From: Sawada Masahiko <sawada(dot)mshk(at)gmail(dot)com>
To: Fujii Masao <masao(dot)fujii(at)gmail(dot)com>
Cc: Jim Nasby <Jim(dot)Nasby(at)bluetreble(dot)com>, Petr Jelinek <petr(at)2ndquadrant(dot)com>, Bruce Momjian <bruce(at)momjian(dot)us>, Robert Haas <robertmhaas(at)gmail(dot)com>, Andres Freund <andres(at)anarazel(dot)de>, Greg Stark <stark(at)mit(dot)edu>, PostgreSQL-development <pgsql-hackers(at)postgresql(dot)org>, Jeff Janes <jeff(dot)janes(at)gmail(dot)com>
Subject: Re: Freeze avoidance of very large table.
Date: 2015-07-02 15:30:07
Message-ID: CAD21AoCwt7szDLPnLEyjz+xq0GXsnrmfvPA0Mr-OUdLa+OmUDw@mail.gmail.com
Views: Raw Message | Whole Thread | Download mbox | Resend email
Thread:
Lists: pgsql-hackers

On Thu, Jul 2, 2015 at 1:06 AM, Fujii Masao <masao(dot)fujii(at)gmail(dot)com> wrote:
> On Thu, Jul 2, 2015 at 12:13 AM, Sawada Masahiko <sawada(dot)mshk(at)gmail(dot)com> wrote:
>> On Thu, May 28, 2015 at 11:34 AM, Sawada Masahiko <sawada(dot)mshk(at)gmail(dot)com> wrote:
>>> On Thu, Apr 30, 2015 at 8:07 PM, Sawada Masahiko <sawada(dot)mshk(at)gmail(dot)com> wrote:
>>>> On Fri, Apr 24, 2015 at 11:21 AM, Sawada Masahiko <sawada(dot)mshk(at)gmail(dot)com> wrote:
>>>>> On Fri, Apr 24, 2015 at 1:31 AM, Jim Nasby <Jim(dot)Nasby(at)bluetreble(dot)com> wrote:
>>>>>> On 4/23/15 11:06 AM, Petr Jelinek wrote:
>>>>>>>
>>>>>>> On 23/04/15 17:45, Bruce Momjian wrote:
>>>>>>>>
>>>>>>>> On Thu, Apr 23, 2015 at 09:45:38AM -0400, Robert Haas wrote:
>>>>>>>> Agreed, no extra file, and the same write volume as currently.

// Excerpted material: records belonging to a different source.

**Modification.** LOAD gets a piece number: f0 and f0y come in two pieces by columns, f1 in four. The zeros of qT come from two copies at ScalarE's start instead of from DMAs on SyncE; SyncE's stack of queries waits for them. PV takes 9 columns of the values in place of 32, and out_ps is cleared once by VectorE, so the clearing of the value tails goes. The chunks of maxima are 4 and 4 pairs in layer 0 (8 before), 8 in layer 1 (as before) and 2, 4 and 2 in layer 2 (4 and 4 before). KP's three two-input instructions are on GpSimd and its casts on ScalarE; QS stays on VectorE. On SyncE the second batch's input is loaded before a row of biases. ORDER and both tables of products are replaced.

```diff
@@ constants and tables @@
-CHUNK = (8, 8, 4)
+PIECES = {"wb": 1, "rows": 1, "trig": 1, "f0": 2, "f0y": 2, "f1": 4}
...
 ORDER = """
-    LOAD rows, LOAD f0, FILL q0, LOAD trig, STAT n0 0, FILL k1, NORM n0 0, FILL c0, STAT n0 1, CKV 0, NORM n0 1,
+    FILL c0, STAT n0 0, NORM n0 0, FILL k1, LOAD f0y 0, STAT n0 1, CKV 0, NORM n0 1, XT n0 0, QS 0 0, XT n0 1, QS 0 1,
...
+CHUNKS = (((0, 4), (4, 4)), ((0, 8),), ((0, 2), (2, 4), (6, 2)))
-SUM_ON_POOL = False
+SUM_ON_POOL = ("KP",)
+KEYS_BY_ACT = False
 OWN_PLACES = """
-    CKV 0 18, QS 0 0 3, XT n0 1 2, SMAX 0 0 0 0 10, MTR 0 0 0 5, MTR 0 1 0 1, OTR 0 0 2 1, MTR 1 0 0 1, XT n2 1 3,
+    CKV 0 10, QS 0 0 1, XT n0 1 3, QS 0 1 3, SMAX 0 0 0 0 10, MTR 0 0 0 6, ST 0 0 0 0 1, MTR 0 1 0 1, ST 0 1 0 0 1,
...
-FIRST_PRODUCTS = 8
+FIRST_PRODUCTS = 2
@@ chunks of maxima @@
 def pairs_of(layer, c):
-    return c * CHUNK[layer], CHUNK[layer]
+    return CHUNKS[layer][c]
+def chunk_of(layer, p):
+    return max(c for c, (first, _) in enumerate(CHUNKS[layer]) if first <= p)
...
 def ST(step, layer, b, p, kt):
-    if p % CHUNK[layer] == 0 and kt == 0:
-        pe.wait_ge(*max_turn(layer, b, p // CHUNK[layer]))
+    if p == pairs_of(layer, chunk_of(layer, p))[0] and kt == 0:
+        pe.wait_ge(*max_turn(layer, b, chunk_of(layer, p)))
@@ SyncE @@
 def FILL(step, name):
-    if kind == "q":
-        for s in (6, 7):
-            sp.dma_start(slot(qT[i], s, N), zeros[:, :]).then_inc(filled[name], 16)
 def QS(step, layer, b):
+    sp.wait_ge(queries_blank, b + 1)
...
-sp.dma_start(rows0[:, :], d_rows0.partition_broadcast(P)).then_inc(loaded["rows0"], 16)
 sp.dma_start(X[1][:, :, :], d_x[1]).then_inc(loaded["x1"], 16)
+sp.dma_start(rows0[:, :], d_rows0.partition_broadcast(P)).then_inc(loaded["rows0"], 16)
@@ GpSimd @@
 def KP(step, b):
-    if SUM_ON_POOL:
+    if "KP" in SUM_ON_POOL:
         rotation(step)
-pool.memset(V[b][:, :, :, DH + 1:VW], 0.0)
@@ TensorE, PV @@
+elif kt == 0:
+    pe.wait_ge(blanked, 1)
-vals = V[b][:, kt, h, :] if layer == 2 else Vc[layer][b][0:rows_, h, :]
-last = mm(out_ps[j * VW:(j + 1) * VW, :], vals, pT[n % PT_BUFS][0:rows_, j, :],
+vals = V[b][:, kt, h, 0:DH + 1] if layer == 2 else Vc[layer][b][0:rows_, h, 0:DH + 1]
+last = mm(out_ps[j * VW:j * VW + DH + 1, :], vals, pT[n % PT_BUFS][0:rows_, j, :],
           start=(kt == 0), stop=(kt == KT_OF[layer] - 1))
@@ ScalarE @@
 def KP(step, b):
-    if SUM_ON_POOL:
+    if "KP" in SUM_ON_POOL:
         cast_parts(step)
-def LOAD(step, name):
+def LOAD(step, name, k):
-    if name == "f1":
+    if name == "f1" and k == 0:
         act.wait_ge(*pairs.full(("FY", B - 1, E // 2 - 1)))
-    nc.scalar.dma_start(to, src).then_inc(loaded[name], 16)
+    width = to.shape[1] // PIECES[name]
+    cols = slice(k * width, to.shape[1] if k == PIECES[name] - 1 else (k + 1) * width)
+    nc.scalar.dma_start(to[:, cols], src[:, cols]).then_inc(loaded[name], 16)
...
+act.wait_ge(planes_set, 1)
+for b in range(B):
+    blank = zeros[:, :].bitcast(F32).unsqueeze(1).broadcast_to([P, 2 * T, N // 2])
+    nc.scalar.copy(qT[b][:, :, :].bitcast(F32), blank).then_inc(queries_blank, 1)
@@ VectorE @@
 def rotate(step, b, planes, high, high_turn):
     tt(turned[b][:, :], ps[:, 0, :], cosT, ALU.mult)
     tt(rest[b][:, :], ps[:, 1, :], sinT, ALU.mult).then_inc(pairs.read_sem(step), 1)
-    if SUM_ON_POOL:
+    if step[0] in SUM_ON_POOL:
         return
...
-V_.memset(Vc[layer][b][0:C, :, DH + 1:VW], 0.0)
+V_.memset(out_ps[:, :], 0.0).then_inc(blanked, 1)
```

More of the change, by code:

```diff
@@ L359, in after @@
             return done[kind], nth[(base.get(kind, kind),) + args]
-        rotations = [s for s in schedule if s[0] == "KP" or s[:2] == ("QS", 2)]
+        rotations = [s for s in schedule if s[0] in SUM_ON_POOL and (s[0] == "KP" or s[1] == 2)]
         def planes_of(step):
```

It would
>>>>>>>> also match pg_clog, which uses two bits per transaction --- maybe we can
>>>>>>>> reuse some of that code.
>>>>>>>>
>>>>>>>
>>>>>>> Yeah, this approach seems promising. We probably can't reuse code from
>>>>>>> clog because the usage pattern is different (key for clog is xid, while
>>>>>>> for visibility/freeze map ctid is used). But visibility map storage
>>>>>>> layer is pretty simple so it should be easy to extend it for this use.
>>>>>>
>>>>>>
>>>>>> Actually, there may be some bit manipulation functions we could reuse;
>>>>>> things like efficiently counting how many things in a byte are set. Probably
>>>>>> doesn't make sense to fully refactor it, but at least CLOG is a good source
>>>>>> for cut/paste/whack.
>>>>>>
>>>>>
>>>>> I agree with adding a bit that indicates corresponding page is
>>>>> all-frozen into VM, just like CLOG.
>>>>> I'll change the patch as second version patch.
>>>>>
>>>>
>>>> The second patch is attached.
>>>>
>>>> In second patch, I added a bit that indicates all tuples in page are
>>>> completely frozen into visibility map.
>>>> The visibility map became a bitmap with two bit per heap page:
>>>> all-visible and all-frozen.
>>>> The logics around vacuum, insert/update/delete heap are almost same as
>>>> previous version.
>>>>
>>>> This patch lack some point: documentation, comment in source code,
>>>> etc, so it's WIP patch yet,
>>>> but I think that it's enough to discuss about this.
>>>>
>>>
>>> The previous patch is no longer applied cleanly to HEAD.
>>> The attached v2 patch is latest version.
>>>
>>> Please review it.
>>
>> Attached new rebased version patch.
>> Please give me comments!
>
> Now we should review your design and approach rather than code,
> but since I got an assertion error while trying the patch, I report it.
>
> "initdb -D test -k" caused the following assertion failure.
>
> vacuuming database template1 ... TRAP:
> FailedAssertion("!((((PageHeader) (heapPage))->pd_flags & 0x0004))",
> File: "visibilitymap.c", Line: 328)
> sh: line 1: 83785 Abort trap: 6
> "/dav/000_add_frozen_bit_into_visibilitymap_v3/bin/postgres" --single
> -F -O -c search_path=pg_catalog -c exit_on_error=true template1 >
> /dev/null
> child process exited with exit code 134
> initdb: removing data directory "test"

Thank you for bug report, and comments.

Fixed version is attached, and source code comment is also updated.
Please review it.

And I explain again here about what this patch does, current design.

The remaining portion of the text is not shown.